The committee was set up in 2013 to assess the gaps and special health needs of the country’s 705 Scheduled Tribes. It does note that tribal groups have registered substantial improvement in health indicators since the past two decades. However, several of its findings raise questions about the delivery of government programmes. For example, the finding that three out of four tribal people continue to defecate in the open point to the unfinished task of the Clean India Mission. Similarly, the report’s conclusion that an “unacceptably high” number of tribal people suffer from malnutrition throws light on the shortfalls of the Right to Food Programme and the Public Distribution System. The fact that only about 30 per cent of tribal children of different age groups consume diets “adequate in both protein and energy,” shows that implementation problems continue to dog the Integrated Child Development Services 17 years after the Supreme Court began to monitor the programme. Even more worrying is the report’s conclusion that “the intake of various nutrients, calories and vitamins in tribals has decreased in the last decade”.

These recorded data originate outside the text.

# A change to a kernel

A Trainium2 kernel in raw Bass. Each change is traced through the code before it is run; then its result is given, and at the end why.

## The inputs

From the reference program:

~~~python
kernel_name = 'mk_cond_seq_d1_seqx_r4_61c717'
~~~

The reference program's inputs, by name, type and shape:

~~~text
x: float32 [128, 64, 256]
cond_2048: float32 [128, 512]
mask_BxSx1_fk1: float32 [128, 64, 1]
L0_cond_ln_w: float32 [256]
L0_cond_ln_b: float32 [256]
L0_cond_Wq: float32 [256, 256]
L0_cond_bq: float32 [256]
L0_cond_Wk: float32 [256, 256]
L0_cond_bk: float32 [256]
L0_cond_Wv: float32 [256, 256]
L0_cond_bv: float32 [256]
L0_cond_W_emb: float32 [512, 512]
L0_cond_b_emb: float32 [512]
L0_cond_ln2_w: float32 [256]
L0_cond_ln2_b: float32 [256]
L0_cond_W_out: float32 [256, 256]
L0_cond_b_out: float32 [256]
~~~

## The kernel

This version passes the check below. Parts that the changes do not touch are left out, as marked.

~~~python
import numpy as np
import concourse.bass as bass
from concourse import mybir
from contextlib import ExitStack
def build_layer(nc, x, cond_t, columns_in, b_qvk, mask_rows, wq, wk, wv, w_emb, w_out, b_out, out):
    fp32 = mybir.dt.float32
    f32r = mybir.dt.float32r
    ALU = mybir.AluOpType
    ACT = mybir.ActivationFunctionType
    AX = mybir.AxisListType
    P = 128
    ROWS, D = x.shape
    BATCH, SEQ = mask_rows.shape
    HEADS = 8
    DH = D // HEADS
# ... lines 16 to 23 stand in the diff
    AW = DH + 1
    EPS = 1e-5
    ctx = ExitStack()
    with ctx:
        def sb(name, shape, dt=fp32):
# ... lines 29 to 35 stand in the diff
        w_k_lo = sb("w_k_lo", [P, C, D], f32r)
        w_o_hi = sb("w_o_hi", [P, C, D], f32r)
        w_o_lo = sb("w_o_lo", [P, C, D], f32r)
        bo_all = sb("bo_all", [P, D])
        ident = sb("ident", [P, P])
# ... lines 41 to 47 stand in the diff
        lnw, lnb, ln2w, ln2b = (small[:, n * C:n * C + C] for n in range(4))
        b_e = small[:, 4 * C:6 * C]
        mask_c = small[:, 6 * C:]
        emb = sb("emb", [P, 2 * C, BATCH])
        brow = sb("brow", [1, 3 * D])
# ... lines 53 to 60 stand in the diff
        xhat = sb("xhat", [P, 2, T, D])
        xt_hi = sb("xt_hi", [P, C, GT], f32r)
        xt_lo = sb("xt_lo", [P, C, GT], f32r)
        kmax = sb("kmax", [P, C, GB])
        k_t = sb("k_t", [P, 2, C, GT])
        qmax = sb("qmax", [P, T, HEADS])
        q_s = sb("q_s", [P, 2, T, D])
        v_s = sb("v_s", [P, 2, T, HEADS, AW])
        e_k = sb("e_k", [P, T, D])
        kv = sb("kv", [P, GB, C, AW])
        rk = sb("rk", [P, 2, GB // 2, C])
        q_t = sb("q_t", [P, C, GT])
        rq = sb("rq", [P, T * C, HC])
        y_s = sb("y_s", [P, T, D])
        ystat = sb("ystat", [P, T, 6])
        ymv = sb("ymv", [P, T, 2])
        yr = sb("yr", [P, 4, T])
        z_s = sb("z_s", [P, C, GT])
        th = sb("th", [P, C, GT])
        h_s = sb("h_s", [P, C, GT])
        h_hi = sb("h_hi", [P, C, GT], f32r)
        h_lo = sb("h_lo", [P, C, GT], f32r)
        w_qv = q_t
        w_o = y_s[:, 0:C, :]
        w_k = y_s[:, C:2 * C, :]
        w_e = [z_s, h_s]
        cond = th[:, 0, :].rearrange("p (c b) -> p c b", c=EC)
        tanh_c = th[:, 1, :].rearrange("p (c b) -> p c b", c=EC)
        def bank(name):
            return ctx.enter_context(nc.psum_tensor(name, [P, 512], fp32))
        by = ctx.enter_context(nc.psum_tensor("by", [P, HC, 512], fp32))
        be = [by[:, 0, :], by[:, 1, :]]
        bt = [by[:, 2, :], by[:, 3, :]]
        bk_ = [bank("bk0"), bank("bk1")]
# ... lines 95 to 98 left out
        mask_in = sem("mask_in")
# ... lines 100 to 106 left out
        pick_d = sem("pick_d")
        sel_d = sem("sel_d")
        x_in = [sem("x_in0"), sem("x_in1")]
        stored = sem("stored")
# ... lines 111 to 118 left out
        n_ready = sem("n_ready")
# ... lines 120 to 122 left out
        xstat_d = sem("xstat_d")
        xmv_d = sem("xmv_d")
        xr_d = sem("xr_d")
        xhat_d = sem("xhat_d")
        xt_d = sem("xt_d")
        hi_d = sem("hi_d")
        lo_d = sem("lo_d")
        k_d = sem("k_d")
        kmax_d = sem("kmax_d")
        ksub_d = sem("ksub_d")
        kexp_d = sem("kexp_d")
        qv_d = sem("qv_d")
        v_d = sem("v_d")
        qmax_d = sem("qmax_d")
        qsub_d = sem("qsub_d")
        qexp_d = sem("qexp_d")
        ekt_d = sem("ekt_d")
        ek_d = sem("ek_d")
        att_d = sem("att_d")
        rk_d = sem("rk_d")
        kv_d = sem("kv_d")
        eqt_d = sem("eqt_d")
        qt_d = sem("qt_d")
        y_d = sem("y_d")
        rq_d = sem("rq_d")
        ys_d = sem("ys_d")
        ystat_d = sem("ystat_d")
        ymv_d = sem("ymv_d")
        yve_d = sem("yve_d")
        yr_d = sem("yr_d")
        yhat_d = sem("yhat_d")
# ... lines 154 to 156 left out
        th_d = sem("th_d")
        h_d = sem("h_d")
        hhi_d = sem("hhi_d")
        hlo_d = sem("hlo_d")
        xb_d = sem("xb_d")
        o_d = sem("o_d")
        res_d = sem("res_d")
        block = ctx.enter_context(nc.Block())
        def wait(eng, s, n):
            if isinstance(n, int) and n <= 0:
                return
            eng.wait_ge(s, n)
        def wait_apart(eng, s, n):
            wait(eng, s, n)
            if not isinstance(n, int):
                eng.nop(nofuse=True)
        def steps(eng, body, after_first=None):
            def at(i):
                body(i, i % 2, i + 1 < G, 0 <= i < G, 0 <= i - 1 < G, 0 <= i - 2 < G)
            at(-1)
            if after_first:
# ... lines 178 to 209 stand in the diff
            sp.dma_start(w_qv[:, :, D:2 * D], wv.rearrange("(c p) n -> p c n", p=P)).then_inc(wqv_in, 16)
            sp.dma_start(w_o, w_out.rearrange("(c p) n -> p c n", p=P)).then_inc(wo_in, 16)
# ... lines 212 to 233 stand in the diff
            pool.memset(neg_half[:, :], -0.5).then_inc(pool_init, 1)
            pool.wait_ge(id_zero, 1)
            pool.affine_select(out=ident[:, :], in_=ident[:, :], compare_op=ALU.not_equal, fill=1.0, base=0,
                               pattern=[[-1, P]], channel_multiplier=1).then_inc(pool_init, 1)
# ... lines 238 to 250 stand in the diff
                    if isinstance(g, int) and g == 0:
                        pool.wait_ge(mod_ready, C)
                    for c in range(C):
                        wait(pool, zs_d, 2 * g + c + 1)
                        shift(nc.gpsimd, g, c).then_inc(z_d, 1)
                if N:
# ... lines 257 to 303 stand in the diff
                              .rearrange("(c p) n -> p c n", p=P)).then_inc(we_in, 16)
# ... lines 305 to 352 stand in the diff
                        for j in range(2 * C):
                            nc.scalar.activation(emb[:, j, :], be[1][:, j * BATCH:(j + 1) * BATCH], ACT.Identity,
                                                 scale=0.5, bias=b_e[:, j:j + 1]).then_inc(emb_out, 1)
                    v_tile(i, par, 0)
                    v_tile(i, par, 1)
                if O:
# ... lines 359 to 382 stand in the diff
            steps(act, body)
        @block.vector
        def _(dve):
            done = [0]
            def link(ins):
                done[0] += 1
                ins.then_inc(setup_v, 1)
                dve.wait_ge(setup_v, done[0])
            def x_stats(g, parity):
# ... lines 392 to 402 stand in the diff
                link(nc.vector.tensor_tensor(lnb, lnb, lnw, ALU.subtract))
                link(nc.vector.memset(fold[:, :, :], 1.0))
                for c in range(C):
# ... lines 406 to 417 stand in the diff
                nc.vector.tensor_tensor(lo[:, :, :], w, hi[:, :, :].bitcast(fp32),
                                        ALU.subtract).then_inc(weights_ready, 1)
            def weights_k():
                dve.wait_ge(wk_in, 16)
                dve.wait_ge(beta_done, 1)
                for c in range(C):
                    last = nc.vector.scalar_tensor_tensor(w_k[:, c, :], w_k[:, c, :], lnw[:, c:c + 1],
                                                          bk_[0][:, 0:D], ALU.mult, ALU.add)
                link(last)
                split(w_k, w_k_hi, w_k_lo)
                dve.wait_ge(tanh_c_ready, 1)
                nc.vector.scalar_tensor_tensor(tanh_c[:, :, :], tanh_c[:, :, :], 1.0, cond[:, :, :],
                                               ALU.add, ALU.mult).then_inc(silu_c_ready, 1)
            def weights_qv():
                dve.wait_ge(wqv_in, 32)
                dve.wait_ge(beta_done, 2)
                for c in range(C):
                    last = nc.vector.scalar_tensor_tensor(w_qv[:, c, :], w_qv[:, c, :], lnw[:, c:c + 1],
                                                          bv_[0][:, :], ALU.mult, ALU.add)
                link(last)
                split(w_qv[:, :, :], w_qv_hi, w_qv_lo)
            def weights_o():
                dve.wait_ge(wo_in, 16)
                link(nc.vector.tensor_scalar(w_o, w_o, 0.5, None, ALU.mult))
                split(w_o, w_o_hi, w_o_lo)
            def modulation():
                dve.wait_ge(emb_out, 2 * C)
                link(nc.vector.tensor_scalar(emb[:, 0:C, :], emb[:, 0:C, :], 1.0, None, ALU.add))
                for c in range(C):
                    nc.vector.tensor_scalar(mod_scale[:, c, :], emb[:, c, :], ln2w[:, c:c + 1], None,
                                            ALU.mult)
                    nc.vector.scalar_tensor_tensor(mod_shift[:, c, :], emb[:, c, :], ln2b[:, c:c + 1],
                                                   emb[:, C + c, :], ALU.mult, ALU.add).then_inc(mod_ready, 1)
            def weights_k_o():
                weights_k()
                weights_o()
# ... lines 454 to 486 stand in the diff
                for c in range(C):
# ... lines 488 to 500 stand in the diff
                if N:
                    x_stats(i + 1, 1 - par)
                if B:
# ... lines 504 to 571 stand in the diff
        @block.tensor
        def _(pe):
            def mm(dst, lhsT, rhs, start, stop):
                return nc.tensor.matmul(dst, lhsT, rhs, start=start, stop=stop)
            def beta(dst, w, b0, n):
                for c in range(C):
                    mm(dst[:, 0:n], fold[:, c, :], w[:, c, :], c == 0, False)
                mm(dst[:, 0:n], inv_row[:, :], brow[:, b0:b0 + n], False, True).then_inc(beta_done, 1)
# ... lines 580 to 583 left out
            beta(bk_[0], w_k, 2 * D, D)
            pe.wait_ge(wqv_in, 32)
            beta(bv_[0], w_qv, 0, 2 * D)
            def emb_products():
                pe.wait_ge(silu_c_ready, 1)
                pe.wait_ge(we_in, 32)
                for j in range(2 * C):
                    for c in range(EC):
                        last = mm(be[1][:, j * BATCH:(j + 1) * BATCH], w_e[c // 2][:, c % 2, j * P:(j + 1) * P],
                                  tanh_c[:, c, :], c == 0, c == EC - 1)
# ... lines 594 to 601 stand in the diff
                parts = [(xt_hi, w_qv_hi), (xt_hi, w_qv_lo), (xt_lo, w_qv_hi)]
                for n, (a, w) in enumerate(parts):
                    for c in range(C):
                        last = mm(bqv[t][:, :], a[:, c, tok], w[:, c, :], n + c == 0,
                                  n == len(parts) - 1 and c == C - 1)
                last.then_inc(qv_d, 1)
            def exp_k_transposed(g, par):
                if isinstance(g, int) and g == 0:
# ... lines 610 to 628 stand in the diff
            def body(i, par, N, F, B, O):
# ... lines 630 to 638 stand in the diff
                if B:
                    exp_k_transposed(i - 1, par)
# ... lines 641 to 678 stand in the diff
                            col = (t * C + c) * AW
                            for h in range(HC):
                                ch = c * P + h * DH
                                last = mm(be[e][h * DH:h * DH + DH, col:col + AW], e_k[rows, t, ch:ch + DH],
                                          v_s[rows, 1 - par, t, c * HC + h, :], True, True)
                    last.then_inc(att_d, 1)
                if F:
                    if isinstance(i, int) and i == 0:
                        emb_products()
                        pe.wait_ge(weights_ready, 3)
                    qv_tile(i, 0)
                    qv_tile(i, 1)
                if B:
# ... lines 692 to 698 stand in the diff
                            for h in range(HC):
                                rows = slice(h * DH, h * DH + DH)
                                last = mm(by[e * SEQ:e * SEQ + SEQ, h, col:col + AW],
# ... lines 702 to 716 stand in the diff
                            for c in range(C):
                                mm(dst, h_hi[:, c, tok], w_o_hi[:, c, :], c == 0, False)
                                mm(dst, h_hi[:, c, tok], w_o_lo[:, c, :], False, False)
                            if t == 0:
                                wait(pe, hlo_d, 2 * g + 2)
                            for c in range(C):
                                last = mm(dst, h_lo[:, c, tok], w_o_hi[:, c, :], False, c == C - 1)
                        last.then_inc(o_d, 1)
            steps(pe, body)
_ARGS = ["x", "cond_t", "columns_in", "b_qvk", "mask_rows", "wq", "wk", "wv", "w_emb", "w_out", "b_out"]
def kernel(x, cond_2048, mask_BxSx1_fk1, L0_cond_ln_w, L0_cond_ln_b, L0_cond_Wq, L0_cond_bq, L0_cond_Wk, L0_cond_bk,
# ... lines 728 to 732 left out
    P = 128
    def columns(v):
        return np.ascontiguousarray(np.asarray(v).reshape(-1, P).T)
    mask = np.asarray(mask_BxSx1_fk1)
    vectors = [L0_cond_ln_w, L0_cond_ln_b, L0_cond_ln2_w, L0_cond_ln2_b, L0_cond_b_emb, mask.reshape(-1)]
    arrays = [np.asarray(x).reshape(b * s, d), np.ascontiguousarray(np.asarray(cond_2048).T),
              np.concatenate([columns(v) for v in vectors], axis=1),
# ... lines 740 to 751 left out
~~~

The report is a reminder that the country’s health divide is also about the development disparity between tribal and non-tribal areas. Its conclusion that access to health services, even where they exist, is bedeviled by poor roads should hold salience for the government as it plans to bolster the country’s primary and secondary healthcare network. But another endeavour demands as much urgency: The lack of a regular system of data collection of morbidity in tribal areas often comes in the way of a comprehensive health picture of tribal health in the country. Government programmes, as a result, are often ad hoc. A project for the tribal areas along the lines of the recent state-level analysis of the country’s disease burden may well be in order.